Die neue Homepage, die der Verband anschieben möchte, zeigt als Hingucker auf der Startseite eine Hand, die sich nach oben hin öffnen. „Die Hand symbolisiert, dass Sie als Mitgliedsbetriebe Ihren Kunden und Partnern die Hand reichen.“ Dazu sehen die Nutzer auf der Startseite die Skyline von Hannover, um den Verband als starke Gemeinschaft aus Hannover und der Region zu dokumentieren. Die Unterseiten sind allesamt in der sogenannten Fachverbandsfarbe gestaltet, einem dunklen Grün. „Wir wollten die Seiten nicht überfüllen, sondern sie schlank und ansprechend darstellen.“

„Google Ads ist ein wichtiges Instrument“

Am Ende seines Vortrages wies Lars Barnstorf noch einmal auf die zum größten Teil schwachen Trefferergebnisse einiger Mitgliedsbetriebe über die Suchmaschinenfunktion Google Ads hin.
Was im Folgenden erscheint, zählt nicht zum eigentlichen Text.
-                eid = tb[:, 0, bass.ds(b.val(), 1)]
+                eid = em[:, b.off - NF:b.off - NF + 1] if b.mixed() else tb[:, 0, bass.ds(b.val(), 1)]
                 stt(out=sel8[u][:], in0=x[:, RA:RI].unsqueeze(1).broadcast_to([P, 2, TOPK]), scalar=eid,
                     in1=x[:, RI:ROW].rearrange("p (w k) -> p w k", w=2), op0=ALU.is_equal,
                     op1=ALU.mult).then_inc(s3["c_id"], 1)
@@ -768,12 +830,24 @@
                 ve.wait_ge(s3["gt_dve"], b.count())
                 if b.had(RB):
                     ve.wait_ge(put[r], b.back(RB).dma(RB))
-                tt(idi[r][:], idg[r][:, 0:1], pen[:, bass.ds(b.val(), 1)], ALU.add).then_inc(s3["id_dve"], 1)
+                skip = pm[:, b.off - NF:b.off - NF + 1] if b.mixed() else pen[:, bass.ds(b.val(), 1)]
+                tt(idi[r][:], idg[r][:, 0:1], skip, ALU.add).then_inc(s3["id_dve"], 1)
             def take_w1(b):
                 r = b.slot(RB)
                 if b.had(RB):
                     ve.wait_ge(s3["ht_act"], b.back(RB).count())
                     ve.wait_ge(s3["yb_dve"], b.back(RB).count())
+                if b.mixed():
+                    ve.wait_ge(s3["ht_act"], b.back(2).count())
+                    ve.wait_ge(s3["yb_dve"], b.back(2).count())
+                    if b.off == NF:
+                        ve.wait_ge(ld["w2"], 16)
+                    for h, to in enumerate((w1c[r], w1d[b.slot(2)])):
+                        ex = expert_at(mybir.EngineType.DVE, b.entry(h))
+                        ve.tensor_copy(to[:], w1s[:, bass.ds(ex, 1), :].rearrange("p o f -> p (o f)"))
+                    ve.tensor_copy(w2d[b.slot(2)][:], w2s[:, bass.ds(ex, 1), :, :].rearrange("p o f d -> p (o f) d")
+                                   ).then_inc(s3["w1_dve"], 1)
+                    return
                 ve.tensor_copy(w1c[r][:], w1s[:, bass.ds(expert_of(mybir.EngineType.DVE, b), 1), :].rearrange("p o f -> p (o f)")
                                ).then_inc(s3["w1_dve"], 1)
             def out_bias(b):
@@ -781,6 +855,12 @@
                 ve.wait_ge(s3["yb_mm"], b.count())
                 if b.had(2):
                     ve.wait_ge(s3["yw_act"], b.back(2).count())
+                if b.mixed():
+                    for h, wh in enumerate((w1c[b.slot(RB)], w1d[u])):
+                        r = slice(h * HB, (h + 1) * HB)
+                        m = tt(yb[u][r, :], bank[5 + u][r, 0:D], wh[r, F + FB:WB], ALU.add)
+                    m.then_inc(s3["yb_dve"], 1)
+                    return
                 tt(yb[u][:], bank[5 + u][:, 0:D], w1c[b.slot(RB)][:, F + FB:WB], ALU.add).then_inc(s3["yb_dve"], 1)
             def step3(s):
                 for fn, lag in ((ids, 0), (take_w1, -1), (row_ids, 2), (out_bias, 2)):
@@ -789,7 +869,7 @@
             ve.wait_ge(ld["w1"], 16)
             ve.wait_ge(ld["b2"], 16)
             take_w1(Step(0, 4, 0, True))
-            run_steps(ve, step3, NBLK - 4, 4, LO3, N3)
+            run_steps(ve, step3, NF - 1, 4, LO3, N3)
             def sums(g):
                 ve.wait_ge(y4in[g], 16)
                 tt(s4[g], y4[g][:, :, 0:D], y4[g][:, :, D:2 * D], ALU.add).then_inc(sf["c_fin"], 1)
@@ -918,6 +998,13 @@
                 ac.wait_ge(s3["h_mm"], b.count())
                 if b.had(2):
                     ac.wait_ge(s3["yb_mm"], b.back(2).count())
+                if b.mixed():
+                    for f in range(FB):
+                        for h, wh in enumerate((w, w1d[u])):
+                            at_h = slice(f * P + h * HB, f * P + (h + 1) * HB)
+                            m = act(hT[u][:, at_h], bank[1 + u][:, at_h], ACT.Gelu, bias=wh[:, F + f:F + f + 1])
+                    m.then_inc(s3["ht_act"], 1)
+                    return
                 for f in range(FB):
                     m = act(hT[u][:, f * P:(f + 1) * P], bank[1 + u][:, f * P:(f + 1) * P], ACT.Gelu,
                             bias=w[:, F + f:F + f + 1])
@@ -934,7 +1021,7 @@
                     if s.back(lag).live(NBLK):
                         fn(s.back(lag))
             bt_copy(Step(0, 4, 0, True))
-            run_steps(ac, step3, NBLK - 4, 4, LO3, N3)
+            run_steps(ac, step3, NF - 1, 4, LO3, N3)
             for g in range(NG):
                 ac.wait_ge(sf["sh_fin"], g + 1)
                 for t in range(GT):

„Hier können wir Ihnen von der Madsack Mediengruppe helfen. Wir haben Experten im Madsack-Haus, die mit Ihnen gemeinsam Ihre Homepageauftritte optimieren, um Sie so im Google-Ranking weit nach vorne zu bringen.“

Im Anschluss an seinen Vortrag überreichten die Madsack-Mediaberater Sukret Arslanovski und Philipp Oehlmann den Vertretern der Mitgliedsbetriebe die Entwürfe der neuen Beratermappen für die Bestatter.

Malte Lautenbach und Stefan Burmeister-Wiese erklärten sich bereit, die Mappen inhaltlich zu prüfen und ihre Wünsche an das Verlagshaus weiterzureichen.

„Mit diesen Mappen möchten wir Ihnen eine gute Grundlage für Ihre Beratungsgespräche liefern“, erklärten die Madsack-Vertreter.

Wer übernimmt die Vorstandsposten?

Nachdem sich Torsten Jöcks für den Vortrag bedankt hatte, ging der Vorsitzende zu den weiteren Punkten der Tagesordnung über. Er erklärte, im nächsten Jahr zur Wahl nicht mehr antreten zu wollen.

„Es müssen junge Leute ran“, erklärte er. Bei der folgenden Diskussion wurden durchaus kritische Töne laut. Bestatter Jan Burmeister-Wiese erklärte: „Vielleicht liegt es ein wenig an den Generationen, dass wir im Verband nicht mehr so gut zusammenarbeiten.“

In vielen Betrieben stünde ein Generationswechsel an. Die ältere Generation trete ab und überlasse der jüngeren das Unternehmen.

Alle Beteiligten waren sich aber einig, dass es sich in jedem Fall lohne, für den Fortbestand des traditionellen Fachverbandes zu kämpfen. Bestatter Wilhelm Lautenbach sagte: „Es wäre zu wünschen, dass wir Vorschläge hätten, wer im nächsten Jahr den Vorsitz und die Vorstandsposten übernimmt.“

Erfreuliche Zahlen der Kassenprüfer

Erfreuliche Zahlen hatten die Kassenprüfer parat. Bernd Berger, Chef des Bestattungsunternehmens Meyer, sagte: „Die Kassenlage ist in Ordnung, die Kassenführung erfolgte sauber, ordentlich und ohne Beanstandungen.“

Entsprechend erfolgte die Entlastung des Vorstandes mit großer Mehrheit. Malte Kempelmann, der stellvertretende Vorsitzende des Fachverbandes, berichtete anschließend über das abgelaufene Geschäftsjahr des Feuerbestattungsverbandes.

Auch hier hörten die Anwesenden ausschließlich erfreuliche Zahlen.

Zum Abschluss bedankte sich Torsten Jöcks für die lebhafte Diskussion und richtete noch einen Dank an das Restaurant Bischofshol für die gute Organisation der Veranstaltung aus.

Nach dem offiziellen Teil traf sich ein Großteil der Bestatter noch im gemütlichen Biergarten des Restaurants, um noch ein wenig weiter zu diskutieren.